Dilma garante a metade do horário eleitoral com alianças controversas
As coligações começam a valer, oficialmente, neste domingo. Com 32 partidos, os especialistas criticam o clima de barganha que une siglas para trocar minutos de TV por cargos
A presidenta Dilma Rousseff, do Partido dos Trabalhadores (PT), venceu a primeira batalha da eleição deste ano. A petista amealhou o maior tempo no programa eleitoral gratuito por meio de acordos (às vezes, em troca de ministérios ou cargos) com outras legendas. É uma prática que o sistema político brasileiro permite graças à proliferação de siglas, que já nascem com um tempo de exposição garantido no horário gratuito para usarem ou negociarem em alianças. Com nove legendas em torno de sua aliança, Dilma garantiu cerca de onze minutos e meio a cada bloco de 25 minutos do horário eleitoral. Aécio Neves, candidato do Partido da Social Democracia Brasileira (PSDB), conquistou quatro minutos e meio. Já Eduardo Campos, do Partido Socialista Brasileiro (PSB), terá por volta de dois.

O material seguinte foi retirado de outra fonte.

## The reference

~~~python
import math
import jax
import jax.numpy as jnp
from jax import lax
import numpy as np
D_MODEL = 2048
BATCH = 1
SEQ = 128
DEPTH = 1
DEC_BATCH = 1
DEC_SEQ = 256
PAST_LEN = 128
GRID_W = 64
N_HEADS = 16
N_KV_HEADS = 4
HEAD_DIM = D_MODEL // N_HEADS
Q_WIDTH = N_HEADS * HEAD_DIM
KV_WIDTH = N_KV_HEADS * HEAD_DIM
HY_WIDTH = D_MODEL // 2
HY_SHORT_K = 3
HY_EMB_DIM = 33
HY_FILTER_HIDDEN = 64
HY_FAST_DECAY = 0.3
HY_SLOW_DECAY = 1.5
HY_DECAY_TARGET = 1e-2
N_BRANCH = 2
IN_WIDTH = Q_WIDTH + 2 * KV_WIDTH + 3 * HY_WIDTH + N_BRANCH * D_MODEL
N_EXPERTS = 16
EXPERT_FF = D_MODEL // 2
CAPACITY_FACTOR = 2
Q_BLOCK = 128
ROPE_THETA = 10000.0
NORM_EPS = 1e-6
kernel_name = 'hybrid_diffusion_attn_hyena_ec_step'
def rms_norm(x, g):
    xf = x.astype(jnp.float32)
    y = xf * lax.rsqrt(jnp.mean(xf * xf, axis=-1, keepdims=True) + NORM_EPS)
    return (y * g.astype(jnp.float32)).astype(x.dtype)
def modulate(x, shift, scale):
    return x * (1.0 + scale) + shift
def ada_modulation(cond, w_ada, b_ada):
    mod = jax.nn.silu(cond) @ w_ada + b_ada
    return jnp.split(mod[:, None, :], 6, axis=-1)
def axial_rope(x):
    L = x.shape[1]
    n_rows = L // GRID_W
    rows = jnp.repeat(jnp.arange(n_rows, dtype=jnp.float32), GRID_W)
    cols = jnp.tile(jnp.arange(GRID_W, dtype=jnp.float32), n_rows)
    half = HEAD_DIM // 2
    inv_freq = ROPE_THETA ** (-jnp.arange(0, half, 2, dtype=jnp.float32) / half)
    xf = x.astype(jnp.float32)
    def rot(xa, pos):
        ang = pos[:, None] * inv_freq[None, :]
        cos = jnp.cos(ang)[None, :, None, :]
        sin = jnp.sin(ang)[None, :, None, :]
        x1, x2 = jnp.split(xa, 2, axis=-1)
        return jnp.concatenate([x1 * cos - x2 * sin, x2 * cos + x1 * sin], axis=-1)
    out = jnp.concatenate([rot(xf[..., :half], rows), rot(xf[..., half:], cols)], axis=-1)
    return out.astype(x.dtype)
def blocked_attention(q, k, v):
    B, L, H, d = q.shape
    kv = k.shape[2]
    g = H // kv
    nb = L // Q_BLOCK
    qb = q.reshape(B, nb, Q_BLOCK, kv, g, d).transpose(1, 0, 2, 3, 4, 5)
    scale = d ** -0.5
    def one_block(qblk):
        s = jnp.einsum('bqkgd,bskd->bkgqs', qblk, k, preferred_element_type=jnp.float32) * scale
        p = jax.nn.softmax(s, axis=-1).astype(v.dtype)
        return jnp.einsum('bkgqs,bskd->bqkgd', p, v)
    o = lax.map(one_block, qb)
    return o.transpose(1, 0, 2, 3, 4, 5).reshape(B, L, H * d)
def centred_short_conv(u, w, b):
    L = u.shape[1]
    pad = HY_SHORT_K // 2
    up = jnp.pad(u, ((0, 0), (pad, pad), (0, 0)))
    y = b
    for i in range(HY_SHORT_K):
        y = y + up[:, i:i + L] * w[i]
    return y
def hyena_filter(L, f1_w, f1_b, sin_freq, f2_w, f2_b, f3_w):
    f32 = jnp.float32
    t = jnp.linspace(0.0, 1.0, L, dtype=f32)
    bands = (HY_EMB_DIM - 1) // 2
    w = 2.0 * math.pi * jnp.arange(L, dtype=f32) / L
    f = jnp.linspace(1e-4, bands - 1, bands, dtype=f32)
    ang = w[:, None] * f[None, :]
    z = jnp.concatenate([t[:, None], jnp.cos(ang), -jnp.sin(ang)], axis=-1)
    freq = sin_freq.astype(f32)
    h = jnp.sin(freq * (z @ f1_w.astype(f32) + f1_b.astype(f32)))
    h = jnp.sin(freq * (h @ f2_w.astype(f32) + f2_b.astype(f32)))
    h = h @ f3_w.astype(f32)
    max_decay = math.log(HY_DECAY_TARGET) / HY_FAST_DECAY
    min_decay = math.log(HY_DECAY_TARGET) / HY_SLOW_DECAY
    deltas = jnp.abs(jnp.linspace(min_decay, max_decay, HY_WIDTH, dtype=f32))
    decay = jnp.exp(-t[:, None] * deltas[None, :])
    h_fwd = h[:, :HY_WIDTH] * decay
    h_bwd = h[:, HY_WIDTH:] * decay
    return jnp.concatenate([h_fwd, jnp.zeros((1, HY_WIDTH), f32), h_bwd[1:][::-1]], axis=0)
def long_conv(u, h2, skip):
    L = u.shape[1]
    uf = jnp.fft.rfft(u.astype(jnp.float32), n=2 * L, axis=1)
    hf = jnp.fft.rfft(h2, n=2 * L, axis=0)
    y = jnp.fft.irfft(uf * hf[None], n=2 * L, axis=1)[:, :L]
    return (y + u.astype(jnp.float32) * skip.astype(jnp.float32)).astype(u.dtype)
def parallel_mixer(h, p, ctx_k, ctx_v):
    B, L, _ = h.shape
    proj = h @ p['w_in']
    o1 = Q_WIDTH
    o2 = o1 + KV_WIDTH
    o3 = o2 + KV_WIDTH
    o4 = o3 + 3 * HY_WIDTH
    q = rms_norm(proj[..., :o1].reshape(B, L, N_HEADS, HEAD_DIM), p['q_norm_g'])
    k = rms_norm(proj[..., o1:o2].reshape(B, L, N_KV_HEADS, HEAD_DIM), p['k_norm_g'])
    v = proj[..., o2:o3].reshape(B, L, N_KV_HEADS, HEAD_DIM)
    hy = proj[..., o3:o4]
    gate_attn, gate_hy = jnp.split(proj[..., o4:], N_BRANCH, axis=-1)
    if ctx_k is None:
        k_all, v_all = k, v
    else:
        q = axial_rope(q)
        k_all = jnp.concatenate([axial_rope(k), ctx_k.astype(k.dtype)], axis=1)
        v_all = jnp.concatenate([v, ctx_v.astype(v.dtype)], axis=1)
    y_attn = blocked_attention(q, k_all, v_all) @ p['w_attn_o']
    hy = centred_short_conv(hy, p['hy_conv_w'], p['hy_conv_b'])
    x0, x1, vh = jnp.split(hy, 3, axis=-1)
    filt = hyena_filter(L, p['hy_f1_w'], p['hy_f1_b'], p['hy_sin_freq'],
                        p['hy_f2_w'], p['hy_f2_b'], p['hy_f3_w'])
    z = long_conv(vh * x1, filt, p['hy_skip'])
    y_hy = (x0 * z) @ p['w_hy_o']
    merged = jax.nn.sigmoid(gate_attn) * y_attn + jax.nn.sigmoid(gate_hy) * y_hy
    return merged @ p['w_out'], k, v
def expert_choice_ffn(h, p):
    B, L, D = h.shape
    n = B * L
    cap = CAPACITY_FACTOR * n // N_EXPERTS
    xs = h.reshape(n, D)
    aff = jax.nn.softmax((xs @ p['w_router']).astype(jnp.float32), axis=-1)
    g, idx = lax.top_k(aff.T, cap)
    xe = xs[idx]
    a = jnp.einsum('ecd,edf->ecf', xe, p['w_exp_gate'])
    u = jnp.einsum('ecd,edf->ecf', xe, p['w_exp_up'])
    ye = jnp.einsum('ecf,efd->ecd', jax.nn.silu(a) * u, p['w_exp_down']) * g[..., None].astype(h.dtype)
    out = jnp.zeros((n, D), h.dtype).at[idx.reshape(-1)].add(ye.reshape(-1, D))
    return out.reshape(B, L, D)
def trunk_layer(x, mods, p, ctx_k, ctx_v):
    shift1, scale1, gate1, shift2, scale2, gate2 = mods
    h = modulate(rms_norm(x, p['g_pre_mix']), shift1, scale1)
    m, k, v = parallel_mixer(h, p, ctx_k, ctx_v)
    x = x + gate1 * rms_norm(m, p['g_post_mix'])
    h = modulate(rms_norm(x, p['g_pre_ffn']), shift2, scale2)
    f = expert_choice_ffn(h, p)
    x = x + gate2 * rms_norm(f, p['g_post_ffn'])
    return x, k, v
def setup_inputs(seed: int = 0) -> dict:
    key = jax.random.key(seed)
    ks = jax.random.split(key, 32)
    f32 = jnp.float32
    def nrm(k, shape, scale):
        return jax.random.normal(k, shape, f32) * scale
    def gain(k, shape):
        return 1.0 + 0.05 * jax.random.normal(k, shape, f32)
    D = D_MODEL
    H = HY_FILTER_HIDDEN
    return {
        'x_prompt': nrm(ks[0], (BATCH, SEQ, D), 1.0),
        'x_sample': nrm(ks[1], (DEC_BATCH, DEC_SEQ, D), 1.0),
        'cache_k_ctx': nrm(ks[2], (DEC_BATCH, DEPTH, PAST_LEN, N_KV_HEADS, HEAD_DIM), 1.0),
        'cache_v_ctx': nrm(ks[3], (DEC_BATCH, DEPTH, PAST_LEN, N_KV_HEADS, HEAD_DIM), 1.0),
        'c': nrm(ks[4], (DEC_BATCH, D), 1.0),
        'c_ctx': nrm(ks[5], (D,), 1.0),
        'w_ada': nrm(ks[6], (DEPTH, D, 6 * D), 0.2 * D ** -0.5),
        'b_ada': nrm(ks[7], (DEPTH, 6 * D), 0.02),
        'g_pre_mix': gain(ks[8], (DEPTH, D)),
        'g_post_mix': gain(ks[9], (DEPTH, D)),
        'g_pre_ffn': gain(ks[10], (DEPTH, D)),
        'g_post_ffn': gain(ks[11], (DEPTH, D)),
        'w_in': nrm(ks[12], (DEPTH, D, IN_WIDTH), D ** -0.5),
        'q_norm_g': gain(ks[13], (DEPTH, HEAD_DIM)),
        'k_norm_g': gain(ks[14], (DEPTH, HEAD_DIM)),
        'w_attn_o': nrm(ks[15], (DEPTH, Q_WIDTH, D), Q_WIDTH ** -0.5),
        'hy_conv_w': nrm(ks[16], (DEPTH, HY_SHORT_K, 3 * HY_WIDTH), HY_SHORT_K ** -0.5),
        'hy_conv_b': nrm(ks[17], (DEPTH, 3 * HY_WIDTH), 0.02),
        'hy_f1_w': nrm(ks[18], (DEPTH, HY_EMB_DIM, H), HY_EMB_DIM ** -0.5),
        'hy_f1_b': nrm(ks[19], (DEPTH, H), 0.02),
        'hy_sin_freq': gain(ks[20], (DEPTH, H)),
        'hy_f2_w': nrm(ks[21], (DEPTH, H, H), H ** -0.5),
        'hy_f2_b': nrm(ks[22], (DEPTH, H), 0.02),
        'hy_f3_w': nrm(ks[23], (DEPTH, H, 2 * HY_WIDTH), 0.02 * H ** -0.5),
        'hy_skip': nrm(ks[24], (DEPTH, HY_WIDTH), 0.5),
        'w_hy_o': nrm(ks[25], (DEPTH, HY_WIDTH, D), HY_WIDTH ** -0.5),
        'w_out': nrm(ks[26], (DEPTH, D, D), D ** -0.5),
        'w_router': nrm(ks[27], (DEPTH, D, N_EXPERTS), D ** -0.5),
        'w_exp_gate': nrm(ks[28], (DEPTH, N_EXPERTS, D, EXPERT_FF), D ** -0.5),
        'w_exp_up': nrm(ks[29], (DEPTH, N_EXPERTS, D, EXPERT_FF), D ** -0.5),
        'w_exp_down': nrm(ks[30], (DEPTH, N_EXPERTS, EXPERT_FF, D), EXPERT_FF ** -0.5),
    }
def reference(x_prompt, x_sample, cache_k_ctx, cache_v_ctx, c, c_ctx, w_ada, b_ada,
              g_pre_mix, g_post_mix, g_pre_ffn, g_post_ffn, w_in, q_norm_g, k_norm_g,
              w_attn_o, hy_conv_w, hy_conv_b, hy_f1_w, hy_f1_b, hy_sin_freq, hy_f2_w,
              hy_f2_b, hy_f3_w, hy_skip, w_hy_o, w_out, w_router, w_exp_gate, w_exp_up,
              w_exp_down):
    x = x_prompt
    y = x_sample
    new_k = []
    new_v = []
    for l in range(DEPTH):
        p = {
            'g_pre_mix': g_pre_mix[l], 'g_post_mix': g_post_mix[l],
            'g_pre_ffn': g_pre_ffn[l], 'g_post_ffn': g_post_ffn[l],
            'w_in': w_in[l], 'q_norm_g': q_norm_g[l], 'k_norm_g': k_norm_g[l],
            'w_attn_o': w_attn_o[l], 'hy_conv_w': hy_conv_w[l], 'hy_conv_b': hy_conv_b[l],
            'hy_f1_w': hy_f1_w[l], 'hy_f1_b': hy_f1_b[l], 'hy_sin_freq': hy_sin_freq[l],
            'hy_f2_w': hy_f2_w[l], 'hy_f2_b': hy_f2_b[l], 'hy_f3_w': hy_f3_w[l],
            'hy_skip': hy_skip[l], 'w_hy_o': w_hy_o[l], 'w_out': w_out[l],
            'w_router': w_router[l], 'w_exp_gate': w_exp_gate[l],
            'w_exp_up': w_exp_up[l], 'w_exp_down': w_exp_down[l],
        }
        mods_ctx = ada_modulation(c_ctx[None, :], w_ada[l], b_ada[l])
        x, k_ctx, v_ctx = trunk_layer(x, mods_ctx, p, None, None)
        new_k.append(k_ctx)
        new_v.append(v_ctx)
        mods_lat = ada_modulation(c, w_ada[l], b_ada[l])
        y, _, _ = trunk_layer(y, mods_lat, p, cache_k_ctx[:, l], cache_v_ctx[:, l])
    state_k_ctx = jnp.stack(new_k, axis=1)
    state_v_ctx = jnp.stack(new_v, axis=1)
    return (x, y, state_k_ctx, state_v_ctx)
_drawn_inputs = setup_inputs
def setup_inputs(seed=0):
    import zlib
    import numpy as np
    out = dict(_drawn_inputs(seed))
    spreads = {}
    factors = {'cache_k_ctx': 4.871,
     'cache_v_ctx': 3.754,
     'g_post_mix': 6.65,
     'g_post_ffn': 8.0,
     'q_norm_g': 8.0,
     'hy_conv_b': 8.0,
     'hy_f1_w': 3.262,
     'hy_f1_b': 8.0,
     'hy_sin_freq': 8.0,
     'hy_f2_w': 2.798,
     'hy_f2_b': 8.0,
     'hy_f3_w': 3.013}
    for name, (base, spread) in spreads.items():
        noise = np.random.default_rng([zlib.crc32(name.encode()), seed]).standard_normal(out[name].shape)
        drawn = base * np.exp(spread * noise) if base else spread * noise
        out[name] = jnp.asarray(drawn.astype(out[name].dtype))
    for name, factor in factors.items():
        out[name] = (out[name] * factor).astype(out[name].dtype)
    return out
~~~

O excesso de legendas – são 32 no total – faz com que parte delas se torne meras moedas de barganha em negociações de trocas de cargos públicos por tempo no horário eleitoral, um ativo precioso num país extremamente sensível à propaganda de rádio e, principalmente, de televisão para a decisão dos votos. Não por acaso, Dilma chegou a mudar o comando de um ministério para trazer mais um partido para a sua aliança. A petista agrupou ao todo nove siglas em torno de sua candidatura registrada no sábado, dia 5. Terá, portanto, uma exposição fundamental para tentar reverter a sua rejeição e apresentar o que fez durante o mandato.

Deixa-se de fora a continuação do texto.